So I’m in my last year of high school and a couple of months ago I sent my résumé to an IT company.

It so happened that on last two Mondays one employee of said company went to our school to teach us something about how it works “in the trench” (agile methodologies, scrum, if anyone’s familiar with the IT world they’ll probably know about these) and had us do some activities to mimic working in a company with a client.

I mentioned to him that I had received no response to my application and he told me he’d look into that. Today my teacher told me he spoke to the guy and he told him they are looking into hiring me part-time, they just need to figure out the burocracy.

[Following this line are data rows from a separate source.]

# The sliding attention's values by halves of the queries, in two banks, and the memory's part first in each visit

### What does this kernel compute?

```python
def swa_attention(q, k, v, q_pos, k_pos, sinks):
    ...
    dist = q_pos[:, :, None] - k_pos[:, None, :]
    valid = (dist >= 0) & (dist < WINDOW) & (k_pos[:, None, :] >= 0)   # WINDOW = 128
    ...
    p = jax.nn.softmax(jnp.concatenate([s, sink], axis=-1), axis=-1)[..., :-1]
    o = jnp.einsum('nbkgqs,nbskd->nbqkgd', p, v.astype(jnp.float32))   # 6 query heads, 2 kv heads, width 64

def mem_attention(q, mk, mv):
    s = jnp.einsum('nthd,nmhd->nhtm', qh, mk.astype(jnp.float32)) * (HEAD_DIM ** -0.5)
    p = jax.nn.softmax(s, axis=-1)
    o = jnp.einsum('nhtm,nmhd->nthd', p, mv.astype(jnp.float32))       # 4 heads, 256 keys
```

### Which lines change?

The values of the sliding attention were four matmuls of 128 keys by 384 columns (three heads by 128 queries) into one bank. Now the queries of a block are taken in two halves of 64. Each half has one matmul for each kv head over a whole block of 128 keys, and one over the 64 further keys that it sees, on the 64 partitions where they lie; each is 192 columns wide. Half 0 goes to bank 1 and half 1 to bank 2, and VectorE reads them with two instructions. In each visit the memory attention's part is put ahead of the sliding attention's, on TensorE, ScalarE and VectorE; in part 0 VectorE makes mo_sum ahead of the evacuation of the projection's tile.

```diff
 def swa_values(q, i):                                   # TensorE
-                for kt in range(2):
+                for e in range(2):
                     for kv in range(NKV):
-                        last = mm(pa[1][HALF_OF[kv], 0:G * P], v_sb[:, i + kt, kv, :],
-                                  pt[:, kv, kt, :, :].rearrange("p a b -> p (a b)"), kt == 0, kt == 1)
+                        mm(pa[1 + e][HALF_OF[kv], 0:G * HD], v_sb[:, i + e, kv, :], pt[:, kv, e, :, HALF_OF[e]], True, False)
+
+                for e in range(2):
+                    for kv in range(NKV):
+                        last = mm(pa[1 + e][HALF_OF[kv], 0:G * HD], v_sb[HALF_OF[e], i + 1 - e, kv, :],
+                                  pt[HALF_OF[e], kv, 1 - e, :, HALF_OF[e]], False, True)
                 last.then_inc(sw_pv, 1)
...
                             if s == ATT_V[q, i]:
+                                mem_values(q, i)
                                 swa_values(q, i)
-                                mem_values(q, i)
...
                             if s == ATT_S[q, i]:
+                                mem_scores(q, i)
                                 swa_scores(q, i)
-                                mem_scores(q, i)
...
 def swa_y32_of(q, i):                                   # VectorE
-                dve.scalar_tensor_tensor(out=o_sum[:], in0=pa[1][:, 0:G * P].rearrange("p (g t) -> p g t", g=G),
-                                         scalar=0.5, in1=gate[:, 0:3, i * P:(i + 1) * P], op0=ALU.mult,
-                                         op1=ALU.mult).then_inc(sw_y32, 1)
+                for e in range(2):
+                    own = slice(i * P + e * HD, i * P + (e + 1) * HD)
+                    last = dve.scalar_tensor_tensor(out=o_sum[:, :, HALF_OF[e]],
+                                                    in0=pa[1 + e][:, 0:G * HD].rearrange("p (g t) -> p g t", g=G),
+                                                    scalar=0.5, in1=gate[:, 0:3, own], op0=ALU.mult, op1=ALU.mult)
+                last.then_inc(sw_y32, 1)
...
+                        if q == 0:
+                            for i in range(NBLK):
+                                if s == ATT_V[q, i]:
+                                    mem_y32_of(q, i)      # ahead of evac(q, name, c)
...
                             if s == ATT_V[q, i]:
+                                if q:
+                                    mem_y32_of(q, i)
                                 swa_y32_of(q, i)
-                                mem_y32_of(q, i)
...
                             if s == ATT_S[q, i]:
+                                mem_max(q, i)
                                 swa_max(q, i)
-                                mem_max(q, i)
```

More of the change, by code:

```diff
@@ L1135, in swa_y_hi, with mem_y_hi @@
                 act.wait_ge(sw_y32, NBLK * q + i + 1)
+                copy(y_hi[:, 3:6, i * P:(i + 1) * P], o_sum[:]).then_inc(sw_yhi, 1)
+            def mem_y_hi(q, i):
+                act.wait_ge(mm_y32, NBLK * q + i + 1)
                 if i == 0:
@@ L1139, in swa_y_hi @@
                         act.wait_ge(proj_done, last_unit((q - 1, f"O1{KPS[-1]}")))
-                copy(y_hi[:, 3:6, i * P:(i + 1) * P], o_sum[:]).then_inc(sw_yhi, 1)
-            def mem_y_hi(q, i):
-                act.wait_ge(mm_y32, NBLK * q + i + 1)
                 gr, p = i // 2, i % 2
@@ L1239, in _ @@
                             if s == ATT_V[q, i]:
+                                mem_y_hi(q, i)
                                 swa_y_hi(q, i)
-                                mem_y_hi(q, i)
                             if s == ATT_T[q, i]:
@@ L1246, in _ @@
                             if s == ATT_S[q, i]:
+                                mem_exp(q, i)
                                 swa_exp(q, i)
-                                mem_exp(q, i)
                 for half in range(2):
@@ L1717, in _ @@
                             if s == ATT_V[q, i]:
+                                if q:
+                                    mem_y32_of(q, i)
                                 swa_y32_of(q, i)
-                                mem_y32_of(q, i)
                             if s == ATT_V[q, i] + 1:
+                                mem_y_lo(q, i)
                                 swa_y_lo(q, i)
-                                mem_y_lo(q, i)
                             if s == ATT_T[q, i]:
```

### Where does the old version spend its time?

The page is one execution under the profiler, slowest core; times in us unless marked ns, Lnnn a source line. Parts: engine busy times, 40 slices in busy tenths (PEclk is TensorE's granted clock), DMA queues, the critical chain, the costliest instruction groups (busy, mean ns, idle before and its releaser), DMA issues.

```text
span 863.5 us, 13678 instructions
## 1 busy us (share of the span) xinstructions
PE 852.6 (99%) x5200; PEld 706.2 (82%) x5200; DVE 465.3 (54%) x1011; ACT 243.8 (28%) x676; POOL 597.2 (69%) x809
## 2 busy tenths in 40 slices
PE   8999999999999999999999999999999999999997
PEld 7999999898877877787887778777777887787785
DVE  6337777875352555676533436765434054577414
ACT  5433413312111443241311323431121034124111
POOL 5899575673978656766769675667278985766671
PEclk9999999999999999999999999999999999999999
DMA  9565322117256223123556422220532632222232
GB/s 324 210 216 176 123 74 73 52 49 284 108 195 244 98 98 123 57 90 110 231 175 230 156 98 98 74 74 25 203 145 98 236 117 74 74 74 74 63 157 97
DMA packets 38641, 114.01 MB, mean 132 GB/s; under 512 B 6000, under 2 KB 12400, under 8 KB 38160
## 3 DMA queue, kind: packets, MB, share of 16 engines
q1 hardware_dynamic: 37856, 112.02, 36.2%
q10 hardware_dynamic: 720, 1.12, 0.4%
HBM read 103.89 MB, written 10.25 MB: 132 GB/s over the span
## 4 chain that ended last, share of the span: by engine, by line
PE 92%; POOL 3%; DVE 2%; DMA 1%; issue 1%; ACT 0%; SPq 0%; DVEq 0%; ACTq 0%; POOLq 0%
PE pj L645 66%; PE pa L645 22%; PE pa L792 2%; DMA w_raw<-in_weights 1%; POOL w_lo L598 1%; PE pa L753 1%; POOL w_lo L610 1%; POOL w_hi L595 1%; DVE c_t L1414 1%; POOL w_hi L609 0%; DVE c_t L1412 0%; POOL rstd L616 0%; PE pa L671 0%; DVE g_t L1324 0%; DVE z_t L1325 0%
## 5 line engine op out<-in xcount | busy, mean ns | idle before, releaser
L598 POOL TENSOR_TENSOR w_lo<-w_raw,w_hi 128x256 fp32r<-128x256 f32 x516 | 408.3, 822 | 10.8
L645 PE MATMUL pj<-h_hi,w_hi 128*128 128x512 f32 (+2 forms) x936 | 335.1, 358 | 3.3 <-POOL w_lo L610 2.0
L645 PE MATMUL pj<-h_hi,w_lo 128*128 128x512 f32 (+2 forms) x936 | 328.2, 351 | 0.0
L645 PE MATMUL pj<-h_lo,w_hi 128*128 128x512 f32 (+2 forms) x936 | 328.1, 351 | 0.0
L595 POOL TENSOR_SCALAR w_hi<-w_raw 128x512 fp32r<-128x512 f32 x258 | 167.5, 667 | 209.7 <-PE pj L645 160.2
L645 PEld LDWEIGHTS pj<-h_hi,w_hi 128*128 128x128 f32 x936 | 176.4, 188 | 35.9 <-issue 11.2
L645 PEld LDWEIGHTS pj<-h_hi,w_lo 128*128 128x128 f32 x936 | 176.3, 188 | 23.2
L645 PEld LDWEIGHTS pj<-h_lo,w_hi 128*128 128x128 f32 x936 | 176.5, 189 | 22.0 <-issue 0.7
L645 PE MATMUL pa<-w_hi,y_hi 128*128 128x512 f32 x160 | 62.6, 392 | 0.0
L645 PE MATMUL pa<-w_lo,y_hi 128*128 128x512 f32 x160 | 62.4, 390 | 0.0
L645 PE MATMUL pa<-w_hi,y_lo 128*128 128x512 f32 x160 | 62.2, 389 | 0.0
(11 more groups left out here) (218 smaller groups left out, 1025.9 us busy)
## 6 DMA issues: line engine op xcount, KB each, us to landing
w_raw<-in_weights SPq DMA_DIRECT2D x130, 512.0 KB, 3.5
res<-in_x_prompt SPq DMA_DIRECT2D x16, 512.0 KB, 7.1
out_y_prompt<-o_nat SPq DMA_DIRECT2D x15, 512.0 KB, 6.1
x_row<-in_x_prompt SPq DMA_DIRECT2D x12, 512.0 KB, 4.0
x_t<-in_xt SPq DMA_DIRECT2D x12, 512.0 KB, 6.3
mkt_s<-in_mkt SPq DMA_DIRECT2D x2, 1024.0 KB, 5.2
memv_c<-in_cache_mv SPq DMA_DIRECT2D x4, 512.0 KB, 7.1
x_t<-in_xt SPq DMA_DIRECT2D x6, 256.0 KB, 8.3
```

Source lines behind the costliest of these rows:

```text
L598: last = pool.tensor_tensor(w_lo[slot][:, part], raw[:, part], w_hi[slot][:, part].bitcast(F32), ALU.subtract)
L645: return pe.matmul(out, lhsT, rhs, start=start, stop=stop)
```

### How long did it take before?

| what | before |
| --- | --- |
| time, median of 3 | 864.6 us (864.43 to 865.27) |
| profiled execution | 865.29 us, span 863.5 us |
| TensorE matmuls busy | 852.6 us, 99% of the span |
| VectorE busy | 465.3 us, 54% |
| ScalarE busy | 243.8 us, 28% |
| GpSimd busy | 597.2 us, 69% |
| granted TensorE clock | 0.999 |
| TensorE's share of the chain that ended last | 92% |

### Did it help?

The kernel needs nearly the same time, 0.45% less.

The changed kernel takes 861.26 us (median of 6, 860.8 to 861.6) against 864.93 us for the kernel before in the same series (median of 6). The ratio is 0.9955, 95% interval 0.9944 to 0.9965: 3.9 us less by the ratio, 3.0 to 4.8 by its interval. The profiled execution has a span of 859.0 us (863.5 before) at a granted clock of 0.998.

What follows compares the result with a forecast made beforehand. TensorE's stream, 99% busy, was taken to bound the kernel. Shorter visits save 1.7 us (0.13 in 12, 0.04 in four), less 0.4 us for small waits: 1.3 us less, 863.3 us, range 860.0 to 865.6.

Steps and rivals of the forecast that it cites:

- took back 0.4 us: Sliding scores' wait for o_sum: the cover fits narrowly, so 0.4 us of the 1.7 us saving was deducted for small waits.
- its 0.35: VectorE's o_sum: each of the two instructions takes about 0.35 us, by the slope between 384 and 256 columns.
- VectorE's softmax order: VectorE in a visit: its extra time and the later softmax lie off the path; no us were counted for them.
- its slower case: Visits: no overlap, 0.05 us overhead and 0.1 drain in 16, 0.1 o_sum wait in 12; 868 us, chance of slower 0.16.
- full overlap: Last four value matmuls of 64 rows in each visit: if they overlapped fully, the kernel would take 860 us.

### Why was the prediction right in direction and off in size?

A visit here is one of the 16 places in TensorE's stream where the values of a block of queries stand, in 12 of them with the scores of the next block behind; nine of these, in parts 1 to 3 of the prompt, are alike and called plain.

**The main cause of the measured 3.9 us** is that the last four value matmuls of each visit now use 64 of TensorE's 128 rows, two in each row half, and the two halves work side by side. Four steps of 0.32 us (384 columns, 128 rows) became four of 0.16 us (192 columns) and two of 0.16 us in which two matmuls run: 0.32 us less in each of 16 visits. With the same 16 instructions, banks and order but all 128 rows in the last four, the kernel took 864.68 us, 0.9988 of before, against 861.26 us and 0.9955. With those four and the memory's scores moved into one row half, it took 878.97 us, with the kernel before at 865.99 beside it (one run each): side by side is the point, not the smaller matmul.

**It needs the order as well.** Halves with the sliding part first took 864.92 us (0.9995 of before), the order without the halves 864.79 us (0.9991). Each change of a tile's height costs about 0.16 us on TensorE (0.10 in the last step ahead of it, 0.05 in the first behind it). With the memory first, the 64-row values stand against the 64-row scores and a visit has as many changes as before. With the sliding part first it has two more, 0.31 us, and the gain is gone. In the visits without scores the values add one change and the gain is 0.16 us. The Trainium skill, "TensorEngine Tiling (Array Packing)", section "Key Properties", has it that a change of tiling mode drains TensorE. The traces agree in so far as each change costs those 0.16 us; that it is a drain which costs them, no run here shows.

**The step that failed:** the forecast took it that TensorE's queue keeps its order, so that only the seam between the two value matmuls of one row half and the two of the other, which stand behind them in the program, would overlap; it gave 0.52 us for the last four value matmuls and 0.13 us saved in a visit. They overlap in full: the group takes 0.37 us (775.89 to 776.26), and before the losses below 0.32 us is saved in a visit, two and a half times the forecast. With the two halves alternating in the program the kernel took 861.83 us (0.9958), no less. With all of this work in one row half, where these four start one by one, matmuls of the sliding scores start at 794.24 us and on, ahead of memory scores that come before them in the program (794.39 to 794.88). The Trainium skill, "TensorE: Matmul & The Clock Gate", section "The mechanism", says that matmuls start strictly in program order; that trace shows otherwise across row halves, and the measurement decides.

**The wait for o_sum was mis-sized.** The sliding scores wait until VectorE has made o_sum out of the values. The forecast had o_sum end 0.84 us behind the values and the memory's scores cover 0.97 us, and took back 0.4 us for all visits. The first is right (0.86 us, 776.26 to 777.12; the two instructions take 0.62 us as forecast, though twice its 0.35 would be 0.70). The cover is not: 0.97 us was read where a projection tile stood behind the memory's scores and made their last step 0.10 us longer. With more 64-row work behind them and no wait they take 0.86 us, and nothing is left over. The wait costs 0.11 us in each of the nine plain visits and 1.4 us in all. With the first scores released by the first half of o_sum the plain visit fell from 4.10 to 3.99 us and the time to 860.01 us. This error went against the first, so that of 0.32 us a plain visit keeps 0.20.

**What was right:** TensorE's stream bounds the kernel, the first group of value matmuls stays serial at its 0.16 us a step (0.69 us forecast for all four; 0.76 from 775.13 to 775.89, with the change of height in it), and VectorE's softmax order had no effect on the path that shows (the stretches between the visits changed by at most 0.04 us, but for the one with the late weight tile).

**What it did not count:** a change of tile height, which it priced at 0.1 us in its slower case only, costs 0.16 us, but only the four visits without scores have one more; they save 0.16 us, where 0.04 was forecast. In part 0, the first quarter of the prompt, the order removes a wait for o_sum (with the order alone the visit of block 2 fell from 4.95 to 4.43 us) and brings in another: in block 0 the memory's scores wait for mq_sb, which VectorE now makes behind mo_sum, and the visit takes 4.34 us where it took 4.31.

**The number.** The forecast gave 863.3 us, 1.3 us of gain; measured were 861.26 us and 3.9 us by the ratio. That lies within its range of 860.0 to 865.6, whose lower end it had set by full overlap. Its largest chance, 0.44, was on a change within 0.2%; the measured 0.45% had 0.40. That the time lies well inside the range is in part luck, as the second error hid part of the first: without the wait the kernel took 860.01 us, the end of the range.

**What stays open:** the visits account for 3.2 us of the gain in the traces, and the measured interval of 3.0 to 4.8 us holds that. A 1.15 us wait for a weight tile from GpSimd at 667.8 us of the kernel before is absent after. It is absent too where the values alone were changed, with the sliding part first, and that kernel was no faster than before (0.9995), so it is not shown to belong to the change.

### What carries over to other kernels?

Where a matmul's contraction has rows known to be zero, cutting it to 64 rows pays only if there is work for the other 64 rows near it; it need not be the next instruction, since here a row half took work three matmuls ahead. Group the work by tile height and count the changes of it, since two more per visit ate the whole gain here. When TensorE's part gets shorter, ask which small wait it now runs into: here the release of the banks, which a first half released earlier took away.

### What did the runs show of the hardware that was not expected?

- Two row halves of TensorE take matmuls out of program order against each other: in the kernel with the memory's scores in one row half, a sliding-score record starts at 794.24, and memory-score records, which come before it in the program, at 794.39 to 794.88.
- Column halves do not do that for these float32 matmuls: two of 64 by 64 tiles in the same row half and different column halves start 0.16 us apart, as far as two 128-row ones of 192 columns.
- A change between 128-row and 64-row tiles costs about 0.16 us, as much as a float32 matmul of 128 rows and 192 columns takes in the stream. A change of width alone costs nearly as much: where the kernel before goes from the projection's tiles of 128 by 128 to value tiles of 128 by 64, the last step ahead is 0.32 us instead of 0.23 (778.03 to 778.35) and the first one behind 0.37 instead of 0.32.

That being said, my teacher wanted me to know what the guy told him about me. He said he thinks I have great potential, but my only (his word) flaw is that “I get and process things so fast I get bored easily and stop interacting with the rest of the team.” Basically they both agreed my weak point is teamwork, and I’ve known that for a while. The employee said they’d rather hire 10 mediocre people than 1 excellent one who can’t team up with others.

I told my teacher I’m very excited and looking forward to work on that once I am hired and I’ll make that a priority.

My confession, I guess, is that despite having disregarded this drawback of mine up until now, I’m starting to be seriously worried about how it might interfere with my future career and job life. I truly want to get better at this but I’m not sure how to tackle the issue.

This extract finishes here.